#### [Aim of the exercise]
State how many lines of the entries hold the string "forms", and nothing more.

#### [Input material]

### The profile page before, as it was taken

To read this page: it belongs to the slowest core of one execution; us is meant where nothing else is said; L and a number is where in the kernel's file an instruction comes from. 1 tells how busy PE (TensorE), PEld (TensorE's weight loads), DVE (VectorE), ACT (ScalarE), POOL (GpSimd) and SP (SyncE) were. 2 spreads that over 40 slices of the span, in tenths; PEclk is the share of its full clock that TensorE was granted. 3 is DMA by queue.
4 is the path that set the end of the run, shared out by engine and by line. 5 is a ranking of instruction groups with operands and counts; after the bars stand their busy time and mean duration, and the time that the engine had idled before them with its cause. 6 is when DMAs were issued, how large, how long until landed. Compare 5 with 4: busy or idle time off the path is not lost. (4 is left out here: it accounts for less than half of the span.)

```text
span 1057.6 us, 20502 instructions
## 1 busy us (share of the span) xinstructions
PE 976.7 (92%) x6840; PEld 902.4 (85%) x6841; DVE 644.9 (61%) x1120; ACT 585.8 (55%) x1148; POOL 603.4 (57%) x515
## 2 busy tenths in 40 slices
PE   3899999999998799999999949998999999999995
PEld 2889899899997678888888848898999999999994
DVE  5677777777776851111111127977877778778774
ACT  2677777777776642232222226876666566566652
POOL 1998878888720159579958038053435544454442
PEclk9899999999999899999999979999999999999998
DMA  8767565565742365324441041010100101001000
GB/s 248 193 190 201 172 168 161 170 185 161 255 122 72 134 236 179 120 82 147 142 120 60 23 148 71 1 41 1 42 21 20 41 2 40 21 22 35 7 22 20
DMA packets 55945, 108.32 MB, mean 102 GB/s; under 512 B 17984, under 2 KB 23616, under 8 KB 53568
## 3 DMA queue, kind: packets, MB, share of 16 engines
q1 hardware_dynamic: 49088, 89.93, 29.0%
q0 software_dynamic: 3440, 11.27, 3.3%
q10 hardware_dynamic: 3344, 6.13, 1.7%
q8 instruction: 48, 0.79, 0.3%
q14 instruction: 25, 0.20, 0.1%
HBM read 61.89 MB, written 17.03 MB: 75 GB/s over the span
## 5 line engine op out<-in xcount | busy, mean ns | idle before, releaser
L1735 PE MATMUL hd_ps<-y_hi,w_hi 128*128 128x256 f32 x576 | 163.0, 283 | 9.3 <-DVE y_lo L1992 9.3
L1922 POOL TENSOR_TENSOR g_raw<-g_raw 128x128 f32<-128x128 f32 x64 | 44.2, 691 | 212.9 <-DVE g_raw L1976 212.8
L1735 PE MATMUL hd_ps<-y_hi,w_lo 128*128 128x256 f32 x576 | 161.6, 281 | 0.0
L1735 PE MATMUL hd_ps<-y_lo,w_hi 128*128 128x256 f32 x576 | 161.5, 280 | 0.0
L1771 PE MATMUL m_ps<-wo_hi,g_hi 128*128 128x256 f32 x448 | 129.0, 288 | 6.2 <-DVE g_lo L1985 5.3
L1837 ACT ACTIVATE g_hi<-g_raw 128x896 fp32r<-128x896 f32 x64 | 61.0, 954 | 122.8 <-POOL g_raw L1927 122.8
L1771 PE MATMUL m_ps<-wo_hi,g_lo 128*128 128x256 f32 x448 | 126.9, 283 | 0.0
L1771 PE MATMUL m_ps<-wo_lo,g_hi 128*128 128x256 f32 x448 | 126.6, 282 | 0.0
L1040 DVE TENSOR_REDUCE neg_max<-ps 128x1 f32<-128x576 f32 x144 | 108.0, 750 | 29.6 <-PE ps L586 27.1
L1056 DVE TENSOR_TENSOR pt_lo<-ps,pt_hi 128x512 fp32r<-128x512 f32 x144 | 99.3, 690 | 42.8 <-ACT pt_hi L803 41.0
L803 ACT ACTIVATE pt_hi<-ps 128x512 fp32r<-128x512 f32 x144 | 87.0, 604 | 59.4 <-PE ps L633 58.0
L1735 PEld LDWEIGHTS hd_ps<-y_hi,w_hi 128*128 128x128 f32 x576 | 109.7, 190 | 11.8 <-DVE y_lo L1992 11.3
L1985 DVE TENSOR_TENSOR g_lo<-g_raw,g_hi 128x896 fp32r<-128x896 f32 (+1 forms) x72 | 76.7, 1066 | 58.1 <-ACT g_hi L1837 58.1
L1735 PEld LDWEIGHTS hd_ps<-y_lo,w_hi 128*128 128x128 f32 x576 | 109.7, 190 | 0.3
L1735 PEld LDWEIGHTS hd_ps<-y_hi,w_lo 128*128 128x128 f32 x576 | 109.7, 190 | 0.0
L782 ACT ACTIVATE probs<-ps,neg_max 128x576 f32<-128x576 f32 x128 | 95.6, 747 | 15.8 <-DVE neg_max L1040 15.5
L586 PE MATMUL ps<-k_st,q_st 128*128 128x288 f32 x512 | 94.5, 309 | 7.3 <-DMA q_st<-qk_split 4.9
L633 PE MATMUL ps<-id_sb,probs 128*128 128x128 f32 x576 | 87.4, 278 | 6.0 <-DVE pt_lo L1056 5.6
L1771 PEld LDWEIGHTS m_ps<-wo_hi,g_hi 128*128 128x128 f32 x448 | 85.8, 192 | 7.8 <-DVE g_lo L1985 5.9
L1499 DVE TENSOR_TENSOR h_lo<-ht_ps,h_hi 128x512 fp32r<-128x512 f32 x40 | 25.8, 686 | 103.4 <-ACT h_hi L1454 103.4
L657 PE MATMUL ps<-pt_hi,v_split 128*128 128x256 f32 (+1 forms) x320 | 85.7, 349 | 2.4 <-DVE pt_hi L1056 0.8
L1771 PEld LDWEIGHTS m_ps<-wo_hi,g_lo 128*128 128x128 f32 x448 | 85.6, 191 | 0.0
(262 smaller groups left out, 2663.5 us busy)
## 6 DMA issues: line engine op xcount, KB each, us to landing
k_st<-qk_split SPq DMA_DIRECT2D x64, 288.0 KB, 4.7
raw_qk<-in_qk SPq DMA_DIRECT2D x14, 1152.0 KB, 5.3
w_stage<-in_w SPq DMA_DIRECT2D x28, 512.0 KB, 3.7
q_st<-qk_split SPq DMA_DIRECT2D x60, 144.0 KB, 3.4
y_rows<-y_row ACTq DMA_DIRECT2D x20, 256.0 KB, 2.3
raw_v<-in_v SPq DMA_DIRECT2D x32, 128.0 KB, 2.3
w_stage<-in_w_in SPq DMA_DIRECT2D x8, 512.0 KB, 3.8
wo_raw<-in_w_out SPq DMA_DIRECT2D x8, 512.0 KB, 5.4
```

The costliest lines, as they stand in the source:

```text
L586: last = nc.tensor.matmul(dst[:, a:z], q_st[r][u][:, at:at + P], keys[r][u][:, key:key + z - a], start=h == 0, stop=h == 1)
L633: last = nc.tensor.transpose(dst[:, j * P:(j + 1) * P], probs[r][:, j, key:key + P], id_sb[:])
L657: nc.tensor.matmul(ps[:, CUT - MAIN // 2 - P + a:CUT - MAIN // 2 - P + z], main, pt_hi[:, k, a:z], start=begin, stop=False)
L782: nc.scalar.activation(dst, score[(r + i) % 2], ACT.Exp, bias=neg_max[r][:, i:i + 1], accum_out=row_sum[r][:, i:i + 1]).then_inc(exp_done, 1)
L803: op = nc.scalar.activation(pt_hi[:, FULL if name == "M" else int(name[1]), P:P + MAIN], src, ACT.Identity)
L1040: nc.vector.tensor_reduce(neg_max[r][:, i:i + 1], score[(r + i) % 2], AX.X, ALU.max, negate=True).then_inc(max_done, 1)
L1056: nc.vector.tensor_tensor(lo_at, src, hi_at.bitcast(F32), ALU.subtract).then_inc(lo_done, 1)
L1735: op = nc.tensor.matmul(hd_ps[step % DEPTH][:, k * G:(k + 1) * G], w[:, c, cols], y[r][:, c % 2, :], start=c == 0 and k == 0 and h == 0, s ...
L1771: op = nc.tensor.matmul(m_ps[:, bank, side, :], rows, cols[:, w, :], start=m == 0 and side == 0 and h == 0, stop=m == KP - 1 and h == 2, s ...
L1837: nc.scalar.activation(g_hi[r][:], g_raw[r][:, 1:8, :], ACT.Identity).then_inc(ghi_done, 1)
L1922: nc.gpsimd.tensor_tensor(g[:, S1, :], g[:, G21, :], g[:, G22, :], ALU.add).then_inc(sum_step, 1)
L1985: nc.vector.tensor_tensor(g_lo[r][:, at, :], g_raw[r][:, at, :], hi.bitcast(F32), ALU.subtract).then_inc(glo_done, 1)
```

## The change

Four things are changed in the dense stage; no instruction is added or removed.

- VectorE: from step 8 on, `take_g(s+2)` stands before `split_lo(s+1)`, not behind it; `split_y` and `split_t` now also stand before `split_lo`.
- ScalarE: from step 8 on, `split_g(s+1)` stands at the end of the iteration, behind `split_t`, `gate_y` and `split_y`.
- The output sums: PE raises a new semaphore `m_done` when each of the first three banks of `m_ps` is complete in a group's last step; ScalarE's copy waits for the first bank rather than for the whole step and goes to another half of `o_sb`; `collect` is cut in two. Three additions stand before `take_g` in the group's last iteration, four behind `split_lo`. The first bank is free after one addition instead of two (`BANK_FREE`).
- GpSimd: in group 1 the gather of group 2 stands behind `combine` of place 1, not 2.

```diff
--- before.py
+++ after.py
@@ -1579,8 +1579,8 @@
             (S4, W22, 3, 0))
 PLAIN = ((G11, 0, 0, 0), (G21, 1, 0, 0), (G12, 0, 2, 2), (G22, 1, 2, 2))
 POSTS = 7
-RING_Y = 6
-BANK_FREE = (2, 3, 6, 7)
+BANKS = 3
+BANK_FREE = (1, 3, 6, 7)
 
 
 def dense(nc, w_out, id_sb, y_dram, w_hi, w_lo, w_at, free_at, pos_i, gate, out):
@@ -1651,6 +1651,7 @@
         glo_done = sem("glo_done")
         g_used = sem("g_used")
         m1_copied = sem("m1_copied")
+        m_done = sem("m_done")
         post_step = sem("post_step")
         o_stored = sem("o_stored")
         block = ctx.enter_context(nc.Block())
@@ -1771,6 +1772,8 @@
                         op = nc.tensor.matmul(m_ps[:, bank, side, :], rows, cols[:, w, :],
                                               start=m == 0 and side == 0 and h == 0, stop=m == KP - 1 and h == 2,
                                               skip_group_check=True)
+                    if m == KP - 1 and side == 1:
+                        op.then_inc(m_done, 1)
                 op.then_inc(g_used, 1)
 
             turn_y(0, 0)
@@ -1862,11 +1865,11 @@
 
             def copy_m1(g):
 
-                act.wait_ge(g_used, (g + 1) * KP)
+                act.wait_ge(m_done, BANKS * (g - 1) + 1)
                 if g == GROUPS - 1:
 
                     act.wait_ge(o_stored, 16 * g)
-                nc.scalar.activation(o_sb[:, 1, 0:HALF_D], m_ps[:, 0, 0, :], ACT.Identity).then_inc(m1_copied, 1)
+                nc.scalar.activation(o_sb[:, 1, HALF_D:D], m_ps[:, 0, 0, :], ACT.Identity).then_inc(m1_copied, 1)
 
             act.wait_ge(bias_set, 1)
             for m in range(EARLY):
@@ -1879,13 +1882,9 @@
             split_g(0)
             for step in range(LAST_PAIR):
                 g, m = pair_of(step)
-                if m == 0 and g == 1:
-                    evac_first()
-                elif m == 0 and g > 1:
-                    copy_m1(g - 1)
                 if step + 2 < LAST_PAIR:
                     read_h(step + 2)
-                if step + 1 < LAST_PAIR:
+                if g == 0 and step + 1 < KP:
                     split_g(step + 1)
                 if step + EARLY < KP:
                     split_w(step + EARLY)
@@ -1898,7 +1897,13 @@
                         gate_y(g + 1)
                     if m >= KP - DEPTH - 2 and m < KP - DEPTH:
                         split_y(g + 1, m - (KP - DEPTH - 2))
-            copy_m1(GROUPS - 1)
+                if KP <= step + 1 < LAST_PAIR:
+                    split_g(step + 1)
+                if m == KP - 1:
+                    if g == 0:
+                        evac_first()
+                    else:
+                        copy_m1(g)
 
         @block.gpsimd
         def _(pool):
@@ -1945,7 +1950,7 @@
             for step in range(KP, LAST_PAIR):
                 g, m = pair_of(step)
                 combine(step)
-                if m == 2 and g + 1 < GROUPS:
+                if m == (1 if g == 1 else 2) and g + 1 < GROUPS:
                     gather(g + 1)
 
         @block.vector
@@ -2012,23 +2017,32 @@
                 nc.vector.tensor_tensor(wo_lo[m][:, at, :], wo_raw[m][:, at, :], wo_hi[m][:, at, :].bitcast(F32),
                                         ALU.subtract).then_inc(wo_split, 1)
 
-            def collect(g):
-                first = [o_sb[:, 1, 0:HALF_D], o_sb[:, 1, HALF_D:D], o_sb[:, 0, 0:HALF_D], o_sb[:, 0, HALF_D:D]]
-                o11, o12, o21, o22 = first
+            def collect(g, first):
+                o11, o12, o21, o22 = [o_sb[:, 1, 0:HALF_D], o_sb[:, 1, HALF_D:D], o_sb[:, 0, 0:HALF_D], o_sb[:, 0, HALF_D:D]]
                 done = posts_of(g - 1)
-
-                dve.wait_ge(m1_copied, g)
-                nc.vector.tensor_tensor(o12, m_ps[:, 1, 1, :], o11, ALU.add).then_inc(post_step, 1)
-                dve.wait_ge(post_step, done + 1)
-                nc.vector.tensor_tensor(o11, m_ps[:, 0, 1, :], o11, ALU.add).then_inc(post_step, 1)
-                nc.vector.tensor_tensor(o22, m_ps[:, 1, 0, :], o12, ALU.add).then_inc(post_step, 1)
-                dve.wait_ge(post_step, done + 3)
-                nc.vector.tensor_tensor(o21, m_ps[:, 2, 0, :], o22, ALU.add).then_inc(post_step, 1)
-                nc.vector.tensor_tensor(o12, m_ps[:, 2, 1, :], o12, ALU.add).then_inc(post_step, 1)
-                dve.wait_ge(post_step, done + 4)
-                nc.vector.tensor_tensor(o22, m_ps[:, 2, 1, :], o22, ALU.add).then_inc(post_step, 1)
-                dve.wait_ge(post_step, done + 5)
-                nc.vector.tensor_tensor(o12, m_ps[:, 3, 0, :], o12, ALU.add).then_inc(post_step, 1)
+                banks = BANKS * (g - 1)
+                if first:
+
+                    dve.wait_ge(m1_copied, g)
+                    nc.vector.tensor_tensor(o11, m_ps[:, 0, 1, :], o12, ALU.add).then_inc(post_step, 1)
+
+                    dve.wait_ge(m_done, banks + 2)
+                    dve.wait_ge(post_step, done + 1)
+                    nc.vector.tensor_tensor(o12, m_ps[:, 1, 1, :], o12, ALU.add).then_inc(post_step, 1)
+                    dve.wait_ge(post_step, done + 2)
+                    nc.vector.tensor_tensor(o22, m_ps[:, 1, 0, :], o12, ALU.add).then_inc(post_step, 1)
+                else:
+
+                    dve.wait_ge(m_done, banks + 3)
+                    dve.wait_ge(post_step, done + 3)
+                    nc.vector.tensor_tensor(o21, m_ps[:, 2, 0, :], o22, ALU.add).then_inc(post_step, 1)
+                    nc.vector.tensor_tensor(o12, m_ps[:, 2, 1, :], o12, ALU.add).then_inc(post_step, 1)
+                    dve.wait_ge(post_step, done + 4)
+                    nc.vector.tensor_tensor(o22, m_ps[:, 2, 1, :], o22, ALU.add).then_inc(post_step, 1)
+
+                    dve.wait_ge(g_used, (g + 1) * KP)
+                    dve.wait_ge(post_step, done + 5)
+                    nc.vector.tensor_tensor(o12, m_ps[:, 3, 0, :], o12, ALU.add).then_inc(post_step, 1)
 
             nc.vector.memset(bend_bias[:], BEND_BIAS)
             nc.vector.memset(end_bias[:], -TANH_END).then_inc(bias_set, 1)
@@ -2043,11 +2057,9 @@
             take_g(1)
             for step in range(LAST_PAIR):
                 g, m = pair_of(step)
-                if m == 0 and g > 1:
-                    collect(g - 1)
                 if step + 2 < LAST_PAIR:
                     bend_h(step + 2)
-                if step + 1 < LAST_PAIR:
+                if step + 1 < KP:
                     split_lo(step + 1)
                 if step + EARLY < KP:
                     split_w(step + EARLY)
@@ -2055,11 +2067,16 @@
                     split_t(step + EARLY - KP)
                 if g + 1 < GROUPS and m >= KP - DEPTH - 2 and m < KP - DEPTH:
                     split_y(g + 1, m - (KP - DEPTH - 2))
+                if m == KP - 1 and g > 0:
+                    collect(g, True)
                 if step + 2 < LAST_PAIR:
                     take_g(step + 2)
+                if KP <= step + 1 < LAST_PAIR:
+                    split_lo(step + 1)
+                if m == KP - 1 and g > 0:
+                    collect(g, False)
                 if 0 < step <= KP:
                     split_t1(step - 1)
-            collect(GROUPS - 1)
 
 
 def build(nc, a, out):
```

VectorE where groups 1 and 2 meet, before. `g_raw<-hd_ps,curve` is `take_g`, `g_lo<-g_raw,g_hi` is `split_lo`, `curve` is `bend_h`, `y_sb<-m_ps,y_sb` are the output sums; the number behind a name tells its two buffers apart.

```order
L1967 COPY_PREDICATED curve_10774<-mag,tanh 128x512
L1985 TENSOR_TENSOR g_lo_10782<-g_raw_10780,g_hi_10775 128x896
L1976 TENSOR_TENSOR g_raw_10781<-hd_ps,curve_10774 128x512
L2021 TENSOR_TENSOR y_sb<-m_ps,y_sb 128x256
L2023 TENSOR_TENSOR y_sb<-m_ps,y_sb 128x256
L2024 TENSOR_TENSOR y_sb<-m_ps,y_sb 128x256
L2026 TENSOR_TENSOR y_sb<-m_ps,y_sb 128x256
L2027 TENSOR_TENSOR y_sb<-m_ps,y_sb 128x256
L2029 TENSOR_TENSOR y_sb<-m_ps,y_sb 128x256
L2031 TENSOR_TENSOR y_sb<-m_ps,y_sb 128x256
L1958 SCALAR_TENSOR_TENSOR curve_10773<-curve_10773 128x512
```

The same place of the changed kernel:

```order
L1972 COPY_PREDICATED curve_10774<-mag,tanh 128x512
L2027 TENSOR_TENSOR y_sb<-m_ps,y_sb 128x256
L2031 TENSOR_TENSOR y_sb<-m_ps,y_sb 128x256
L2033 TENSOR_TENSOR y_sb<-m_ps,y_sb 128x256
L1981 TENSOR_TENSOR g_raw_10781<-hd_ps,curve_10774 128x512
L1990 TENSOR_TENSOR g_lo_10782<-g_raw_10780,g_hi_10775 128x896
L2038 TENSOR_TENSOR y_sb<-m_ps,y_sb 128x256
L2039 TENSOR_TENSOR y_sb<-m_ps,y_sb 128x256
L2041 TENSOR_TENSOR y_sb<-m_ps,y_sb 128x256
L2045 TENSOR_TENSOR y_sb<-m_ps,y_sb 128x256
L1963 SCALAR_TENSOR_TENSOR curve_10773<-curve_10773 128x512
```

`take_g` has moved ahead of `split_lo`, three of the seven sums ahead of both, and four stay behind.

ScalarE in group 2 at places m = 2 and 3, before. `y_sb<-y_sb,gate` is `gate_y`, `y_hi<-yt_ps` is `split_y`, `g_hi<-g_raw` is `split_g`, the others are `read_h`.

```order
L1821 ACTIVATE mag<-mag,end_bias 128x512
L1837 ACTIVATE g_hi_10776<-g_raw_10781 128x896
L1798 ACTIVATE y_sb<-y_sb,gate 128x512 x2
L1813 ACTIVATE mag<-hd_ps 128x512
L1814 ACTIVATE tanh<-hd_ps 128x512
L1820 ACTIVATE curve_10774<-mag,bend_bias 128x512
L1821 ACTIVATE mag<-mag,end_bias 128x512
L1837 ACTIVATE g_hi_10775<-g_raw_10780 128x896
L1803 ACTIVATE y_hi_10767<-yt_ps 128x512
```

#### [Written response]
2